Por razones que no vienen al caso tuve la oportunidad de pasar 10 días en Vietnam recientemente. Vietnam, las imágenes del país arrasado por la guerra, la resistencia, el inmenso sacrificio nacional. Vietnam, los bombardeos, los Vietcongs, los marines pasando trabajo, emboscados por comandos salidos de todas y de ninguna parte al mismo tiempo. Vietnam, en donde el poder lo ejercen los 10-15 miembros de politburó, escogidos a su vez por 150 miembros del “CEN” del Partido Comunista, salidos a su vez de los 1.500 delegados nacionales de carrera cuidadosamente seleccionados.
Y he aquí que uno se acerca a Vietnam y la primera impresión es completamente contra-intuitiva. No hay un café o restaurante que no esté abarrotado de expatriados, enviados por las transnacionales que desde hace quince años están invirtiendo en el país. La línea del cielo de Hanoi y de Ho Chi Minh (antiguo Saigón) se encuentra dominada por un sin número de grúas, construcciones, centros comerciales, levantándose por todas partes. Lo mismo hacen las vallas de propagandas de las grandes empresas de telecomunicaciones, electrodomésticos, transporte, cuidado personal. Sus mercados más tradicionales llenos de comerciantes ávidos de aprovechar de la legalización del concepto de “lucro”, con habilidades plenas.

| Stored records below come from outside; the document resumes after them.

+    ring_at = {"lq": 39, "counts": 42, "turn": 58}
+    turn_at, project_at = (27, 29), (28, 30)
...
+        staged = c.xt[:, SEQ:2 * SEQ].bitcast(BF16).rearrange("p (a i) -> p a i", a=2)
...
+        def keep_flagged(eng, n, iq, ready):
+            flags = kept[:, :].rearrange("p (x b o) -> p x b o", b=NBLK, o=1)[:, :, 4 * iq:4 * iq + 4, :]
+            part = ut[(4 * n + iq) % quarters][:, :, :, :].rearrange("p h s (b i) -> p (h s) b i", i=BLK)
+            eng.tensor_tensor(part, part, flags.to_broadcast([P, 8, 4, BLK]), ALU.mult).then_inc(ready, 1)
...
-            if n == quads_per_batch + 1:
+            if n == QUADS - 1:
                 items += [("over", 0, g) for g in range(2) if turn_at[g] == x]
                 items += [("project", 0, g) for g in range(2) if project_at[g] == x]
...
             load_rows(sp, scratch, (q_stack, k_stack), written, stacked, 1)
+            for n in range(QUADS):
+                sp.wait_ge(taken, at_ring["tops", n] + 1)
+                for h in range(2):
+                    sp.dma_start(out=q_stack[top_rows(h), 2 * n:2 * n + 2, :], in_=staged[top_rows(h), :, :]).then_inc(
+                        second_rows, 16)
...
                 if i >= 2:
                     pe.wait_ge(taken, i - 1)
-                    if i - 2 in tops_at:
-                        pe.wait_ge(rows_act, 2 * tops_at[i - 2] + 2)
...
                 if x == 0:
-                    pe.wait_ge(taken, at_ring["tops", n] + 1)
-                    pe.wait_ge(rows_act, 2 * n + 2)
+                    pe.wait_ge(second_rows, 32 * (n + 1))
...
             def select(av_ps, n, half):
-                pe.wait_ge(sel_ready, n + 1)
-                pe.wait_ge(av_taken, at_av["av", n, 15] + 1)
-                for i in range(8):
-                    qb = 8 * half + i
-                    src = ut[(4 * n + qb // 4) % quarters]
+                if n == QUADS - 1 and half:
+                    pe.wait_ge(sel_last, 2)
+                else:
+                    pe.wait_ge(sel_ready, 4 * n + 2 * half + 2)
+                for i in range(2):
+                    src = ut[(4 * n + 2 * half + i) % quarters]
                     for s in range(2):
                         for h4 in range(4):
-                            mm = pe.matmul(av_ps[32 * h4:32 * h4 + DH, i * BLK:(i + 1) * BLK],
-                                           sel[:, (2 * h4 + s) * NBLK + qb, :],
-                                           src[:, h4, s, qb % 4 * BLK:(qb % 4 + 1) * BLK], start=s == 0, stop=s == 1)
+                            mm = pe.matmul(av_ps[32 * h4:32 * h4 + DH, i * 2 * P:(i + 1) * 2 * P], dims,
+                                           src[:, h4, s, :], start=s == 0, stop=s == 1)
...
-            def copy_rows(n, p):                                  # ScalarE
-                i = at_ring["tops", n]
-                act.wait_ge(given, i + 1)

En Vietnam, los organismos multilaterales están contribuyendo a desarrollar grandes proyectos de infraestructura. La construcción de la autopista Hanoi-Ho Chi Minh, de más de 2.000 kilómetros de extensión, es el ejemplo más representativo.
Esta impresión inicial encuentra respaldo en las cifras de inversión extranjera. En 2005 Vietnam recibió 5.800 millones de dólares, equivalentes a 17% del PIB. Para ponerlo en contraste, Venezuela recibió ese año 1.500 millones de dólares, equivalentes a 1% del PIB. Durante los últimos 10 años Vietnam ha recibido 42.000 millones de dólares en inversiones extranjeras, un tercio del total del tamaño de nuestra economía.

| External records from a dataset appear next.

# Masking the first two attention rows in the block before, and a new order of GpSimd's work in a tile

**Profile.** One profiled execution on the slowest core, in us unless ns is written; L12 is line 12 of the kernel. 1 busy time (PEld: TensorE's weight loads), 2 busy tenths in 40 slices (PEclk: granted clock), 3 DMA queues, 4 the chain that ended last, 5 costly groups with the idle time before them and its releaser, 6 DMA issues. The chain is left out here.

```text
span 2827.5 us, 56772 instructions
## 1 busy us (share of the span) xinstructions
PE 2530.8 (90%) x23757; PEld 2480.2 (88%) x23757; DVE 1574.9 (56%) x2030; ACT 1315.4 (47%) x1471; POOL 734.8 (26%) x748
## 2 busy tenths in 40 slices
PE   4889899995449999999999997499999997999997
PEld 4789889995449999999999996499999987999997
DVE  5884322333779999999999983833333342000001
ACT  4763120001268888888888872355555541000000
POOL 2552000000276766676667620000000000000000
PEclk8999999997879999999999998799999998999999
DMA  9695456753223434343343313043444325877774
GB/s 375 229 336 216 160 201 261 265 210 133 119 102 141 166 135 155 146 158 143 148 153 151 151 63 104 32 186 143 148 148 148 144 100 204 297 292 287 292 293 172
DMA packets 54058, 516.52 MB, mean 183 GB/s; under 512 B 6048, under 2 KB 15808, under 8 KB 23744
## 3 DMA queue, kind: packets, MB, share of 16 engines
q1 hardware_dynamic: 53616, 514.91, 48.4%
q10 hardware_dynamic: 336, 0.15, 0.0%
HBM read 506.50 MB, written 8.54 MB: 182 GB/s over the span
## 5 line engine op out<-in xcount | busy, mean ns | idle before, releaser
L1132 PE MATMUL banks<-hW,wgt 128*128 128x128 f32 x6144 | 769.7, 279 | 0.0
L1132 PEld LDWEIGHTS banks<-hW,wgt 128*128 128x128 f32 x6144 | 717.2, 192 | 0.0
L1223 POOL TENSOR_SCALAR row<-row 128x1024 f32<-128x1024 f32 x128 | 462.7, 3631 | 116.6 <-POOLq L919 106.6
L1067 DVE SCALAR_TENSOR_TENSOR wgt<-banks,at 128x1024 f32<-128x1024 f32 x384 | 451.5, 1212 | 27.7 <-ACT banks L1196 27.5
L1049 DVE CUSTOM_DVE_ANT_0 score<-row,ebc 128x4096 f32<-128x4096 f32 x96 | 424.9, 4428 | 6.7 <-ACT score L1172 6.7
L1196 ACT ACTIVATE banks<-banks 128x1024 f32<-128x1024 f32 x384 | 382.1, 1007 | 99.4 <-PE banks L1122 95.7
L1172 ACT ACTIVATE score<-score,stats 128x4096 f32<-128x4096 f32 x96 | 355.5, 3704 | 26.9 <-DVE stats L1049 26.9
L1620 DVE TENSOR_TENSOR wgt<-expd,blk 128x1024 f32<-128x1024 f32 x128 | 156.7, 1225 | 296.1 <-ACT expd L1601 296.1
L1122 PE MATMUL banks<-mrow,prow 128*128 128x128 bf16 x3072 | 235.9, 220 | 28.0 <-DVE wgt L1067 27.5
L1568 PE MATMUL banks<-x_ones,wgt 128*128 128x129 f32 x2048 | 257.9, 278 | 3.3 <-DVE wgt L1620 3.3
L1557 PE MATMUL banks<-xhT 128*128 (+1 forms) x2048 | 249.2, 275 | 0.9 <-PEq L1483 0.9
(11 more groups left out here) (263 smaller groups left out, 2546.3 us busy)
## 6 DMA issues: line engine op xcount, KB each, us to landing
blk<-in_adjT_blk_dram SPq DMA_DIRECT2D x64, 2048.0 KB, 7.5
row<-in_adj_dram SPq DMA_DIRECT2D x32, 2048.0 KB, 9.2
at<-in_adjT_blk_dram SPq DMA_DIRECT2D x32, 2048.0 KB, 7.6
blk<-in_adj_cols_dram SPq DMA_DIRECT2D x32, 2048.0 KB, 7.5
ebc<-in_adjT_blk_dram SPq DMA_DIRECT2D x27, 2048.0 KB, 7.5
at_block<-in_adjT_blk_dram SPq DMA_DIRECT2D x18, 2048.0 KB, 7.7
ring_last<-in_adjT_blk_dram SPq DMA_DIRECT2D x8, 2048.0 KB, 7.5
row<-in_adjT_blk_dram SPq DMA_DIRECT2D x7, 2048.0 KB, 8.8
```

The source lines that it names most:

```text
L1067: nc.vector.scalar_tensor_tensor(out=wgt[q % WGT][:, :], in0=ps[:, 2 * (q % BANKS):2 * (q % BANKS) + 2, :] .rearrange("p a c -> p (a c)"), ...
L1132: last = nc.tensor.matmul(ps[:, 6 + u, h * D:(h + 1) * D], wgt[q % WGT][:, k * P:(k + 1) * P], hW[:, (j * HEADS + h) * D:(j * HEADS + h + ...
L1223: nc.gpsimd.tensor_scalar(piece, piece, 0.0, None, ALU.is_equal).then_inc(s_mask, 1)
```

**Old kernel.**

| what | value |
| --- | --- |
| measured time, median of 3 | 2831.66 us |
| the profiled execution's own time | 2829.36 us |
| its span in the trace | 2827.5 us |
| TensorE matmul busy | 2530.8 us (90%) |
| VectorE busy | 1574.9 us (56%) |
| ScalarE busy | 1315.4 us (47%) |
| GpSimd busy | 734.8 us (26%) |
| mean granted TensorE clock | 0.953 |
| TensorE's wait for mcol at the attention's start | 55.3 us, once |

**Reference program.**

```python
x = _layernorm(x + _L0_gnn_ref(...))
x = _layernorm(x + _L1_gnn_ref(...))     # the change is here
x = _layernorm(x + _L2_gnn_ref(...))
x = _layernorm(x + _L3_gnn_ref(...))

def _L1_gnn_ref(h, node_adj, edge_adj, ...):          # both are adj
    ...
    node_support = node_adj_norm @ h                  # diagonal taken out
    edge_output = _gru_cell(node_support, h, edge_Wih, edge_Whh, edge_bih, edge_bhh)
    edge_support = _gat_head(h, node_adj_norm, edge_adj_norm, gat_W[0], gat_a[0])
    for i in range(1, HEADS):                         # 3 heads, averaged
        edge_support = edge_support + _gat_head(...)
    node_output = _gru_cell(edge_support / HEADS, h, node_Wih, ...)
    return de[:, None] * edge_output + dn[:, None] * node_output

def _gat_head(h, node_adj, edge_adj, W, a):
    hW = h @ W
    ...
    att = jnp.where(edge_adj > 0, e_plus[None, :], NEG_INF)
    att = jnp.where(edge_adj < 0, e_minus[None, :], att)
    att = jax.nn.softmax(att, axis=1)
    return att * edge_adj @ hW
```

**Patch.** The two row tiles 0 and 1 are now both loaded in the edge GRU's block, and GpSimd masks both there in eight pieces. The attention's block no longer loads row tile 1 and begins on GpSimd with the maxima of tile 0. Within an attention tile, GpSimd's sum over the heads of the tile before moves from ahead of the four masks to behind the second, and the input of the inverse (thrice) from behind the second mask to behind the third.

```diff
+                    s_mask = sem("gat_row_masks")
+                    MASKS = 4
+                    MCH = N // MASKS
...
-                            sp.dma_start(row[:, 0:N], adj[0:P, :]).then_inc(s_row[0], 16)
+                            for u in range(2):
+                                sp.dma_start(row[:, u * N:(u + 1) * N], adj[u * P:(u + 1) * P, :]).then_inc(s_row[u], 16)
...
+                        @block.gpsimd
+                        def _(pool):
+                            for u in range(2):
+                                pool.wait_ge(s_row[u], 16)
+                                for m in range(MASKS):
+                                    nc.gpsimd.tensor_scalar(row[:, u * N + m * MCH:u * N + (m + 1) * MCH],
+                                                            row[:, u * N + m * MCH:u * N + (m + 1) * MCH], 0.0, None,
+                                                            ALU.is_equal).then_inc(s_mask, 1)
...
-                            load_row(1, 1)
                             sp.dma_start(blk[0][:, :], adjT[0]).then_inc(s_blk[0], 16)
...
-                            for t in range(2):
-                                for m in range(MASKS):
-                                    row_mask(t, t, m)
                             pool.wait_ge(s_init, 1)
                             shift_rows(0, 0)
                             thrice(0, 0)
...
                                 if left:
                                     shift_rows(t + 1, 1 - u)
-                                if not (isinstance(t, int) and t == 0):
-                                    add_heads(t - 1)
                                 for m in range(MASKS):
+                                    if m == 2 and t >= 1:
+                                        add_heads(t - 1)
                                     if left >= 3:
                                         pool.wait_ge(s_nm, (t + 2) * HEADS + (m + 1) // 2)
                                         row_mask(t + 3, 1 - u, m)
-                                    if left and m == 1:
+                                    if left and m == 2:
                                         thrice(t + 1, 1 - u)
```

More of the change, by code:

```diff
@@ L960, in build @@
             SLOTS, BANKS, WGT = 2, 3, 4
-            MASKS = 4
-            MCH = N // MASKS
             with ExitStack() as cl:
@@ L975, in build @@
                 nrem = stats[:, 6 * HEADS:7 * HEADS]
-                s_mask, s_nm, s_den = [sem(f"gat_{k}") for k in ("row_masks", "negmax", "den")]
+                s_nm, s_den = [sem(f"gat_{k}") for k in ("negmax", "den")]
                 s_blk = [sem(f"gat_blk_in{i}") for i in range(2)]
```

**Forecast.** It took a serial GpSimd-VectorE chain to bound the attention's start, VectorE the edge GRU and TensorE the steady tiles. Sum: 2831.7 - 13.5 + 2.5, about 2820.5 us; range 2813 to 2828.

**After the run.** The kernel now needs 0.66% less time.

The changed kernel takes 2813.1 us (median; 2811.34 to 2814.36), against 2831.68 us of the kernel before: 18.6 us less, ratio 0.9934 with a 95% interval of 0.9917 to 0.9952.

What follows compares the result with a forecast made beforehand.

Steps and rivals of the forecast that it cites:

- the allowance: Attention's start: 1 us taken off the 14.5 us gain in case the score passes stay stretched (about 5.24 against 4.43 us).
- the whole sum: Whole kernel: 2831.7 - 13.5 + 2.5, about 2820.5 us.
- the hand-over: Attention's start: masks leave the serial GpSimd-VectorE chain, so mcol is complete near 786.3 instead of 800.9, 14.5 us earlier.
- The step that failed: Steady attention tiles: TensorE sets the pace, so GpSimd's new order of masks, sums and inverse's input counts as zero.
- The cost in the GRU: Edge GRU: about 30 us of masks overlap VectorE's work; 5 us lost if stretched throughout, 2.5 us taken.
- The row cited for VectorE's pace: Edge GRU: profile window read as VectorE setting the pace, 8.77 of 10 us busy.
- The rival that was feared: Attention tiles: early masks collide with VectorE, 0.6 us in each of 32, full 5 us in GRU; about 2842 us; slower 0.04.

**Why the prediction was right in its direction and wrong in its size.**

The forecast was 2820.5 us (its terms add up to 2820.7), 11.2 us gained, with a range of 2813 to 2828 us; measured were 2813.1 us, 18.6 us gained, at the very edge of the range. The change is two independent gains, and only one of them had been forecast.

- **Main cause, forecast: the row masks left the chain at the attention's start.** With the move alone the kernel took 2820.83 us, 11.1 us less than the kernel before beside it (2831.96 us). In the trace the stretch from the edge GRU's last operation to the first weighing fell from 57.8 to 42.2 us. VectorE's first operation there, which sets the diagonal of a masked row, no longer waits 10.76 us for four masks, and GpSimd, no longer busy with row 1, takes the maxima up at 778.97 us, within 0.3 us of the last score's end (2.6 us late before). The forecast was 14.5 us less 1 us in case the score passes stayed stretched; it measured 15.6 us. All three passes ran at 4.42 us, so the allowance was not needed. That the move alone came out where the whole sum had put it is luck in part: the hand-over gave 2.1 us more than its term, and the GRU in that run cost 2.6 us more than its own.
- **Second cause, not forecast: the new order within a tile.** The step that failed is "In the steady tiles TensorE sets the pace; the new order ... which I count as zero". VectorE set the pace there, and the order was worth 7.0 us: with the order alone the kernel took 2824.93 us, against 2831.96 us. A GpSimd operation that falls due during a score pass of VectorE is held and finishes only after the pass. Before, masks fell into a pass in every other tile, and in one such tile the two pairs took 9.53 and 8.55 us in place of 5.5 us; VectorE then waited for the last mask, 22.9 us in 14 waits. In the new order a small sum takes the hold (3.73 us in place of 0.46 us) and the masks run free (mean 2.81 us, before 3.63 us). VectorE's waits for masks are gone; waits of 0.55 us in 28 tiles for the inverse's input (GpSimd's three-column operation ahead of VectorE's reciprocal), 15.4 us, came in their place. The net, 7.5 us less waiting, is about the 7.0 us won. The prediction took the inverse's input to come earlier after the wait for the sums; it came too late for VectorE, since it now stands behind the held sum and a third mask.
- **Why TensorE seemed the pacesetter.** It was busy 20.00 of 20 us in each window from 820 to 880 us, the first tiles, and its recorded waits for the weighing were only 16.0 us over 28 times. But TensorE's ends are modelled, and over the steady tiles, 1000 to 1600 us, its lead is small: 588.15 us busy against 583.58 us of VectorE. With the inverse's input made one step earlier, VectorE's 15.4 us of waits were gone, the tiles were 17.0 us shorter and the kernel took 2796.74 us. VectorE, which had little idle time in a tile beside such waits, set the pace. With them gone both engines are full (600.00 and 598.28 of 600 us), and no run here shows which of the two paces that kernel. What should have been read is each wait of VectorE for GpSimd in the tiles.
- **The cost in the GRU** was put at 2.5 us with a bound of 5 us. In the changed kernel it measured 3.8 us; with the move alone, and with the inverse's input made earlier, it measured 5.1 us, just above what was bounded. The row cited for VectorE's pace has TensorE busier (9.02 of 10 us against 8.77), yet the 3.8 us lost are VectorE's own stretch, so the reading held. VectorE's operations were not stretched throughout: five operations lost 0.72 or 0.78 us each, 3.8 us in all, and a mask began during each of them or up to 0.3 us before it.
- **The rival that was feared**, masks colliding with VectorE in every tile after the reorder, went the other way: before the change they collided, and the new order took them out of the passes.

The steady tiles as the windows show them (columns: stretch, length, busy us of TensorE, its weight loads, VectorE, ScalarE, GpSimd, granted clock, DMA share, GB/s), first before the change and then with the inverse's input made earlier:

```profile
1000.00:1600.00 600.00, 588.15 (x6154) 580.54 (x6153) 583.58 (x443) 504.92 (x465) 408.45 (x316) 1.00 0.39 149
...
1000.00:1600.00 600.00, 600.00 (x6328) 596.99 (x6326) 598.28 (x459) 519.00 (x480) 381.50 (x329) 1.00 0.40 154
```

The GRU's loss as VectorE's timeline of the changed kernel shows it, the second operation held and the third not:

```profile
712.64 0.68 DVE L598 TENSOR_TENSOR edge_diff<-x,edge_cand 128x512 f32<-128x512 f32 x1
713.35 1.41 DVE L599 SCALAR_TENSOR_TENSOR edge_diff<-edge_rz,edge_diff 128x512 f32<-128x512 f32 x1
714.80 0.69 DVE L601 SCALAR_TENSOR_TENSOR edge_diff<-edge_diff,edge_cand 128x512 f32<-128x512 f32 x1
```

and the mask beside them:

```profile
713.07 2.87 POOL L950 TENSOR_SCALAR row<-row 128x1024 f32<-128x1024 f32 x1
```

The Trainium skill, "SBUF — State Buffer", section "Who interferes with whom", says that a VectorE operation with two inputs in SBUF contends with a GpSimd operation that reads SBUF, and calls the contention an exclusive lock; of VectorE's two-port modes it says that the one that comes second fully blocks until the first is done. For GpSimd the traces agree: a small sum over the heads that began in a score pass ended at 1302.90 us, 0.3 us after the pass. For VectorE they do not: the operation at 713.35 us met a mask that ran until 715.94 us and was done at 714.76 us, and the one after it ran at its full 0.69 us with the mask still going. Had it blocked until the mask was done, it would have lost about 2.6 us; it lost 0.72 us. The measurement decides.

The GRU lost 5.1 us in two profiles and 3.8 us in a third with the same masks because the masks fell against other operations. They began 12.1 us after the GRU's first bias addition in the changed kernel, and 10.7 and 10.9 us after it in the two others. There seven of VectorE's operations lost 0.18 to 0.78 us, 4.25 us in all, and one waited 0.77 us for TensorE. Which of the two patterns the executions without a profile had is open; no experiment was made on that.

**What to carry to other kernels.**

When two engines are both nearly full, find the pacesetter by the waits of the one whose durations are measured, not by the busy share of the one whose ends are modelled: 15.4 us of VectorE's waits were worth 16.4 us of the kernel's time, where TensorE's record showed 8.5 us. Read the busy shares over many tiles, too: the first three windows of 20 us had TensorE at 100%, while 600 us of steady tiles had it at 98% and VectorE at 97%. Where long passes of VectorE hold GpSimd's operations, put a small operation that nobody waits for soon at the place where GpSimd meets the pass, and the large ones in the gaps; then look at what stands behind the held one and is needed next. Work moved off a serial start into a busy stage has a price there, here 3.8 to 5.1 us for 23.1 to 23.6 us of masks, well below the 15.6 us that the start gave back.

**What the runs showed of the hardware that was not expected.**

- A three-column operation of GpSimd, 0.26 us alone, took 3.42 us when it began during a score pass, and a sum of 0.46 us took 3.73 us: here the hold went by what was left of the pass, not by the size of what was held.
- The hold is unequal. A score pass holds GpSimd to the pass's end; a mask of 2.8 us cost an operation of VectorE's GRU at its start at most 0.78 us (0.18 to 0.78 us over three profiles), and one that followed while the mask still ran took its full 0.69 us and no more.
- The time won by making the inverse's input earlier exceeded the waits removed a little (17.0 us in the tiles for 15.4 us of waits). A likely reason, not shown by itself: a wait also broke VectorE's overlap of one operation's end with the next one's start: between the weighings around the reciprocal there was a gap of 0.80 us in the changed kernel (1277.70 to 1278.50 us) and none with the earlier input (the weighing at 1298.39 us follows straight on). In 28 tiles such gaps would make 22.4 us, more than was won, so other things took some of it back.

Mi primera reacción fue buscar en el reporte Doing Business del Banco Mundial si las condiciones para hacer negocios en Vietnam, a pesar de su gobierno “comunista”, eran tanto más favorables que las nuestras. No es verdad. Toma más o menos el mismo tiempo y el mismo dinero abrir un negocio, es igual de caro contratar, mantener y despedir trabajadores, la seguridad jurídica es apenas un poco mejor, y la legislación de bancarrota, sustancialmente mejor que Venezuela, no es precisamente un modelo.

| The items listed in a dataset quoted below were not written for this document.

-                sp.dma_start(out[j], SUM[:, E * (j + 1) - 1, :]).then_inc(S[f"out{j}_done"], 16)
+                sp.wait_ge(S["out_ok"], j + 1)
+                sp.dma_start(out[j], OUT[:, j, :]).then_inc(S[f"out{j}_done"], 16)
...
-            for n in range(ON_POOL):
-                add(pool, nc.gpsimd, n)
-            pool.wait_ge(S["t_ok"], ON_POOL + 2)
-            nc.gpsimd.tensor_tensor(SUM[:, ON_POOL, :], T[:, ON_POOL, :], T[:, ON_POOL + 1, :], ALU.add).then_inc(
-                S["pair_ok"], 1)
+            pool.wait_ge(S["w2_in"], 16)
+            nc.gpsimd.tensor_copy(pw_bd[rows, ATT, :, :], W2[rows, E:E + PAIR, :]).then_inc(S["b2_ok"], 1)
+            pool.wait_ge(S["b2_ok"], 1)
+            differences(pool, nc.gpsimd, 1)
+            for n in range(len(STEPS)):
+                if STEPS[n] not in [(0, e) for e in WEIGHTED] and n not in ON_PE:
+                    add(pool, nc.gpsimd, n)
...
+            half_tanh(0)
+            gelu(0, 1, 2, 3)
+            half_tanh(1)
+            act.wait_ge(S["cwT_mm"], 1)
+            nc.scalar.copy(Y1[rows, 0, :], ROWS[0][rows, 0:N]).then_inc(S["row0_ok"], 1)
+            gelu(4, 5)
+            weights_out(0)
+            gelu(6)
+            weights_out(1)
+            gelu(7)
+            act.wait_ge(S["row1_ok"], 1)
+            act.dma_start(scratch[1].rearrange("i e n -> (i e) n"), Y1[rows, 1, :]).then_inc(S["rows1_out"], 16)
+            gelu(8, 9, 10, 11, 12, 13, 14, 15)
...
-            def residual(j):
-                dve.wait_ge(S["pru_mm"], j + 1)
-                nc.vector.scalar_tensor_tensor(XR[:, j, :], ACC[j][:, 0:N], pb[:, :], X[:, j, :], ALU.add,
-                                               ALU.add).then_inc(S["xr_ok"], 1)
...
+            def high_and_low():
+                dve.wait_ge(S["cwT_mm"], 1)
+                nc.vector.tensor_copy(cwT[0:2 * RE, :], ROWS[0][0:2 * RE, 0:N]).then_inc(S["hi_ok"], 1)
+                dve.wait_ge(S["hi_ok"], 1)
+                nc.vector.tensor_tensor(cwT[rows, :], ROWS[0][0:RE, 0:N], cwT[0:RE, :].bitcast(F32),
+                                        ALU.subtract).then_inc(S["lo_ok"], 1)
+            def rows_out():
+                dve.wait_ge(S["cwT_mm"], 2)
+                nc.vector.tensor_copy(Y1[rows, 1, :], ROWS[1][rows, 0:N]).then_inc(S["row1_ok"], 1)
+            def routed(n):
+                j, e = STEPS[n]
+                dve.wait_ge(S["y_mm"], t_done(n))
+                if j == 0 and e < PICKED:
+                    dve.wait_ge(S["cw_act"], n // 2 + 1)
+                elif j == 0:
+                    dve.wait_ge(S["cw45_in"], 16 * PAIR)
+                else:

¿Y entonces? ¿Por qué a ellos sí les llega dinero? ¿Por qué el Banco Mundial sí está invirtiendo allá?
La respuesta no es sencilla. Revisando un poco la historia del país, la miseria que produjo la política económica comunista después de la guerra, y el giro “liberal” ( doi moi) que dio el gobierno de Hanoi hace unos 15 años, uno se siente tentado a concluir que en Vietnam se le está dando más importancia a la película que a la foto.
Si el mayor ejercicio de libertades económicas se traducirá más adelante en mayores demandas por libertades políticas es algo que no está claro. Lo importante es que, por ahora, todos en Vietnam viven mucho mejor que hace 15 años. El gobierno parece también ignorar o restarle importancia a esta posibilidad, y sigue haciendo grandes esfuerzos por dar mayores garantías a los inversionistas. Quizás esos esfuerzos terminen por dar al traste con el PC y el sistema uni-partido, quizás no. Por ahora lo importante es que Vietnam, la película, ejerce una poderosa atracción sobre los inversionistas; por encima del efecto de Vietnam, la foto. Y esa atracción, esa inversión, ese concepto tan frío, tiene una capacidad apasionante para traducirse en empleo, en comida, en esperanza, acaso también en valentía.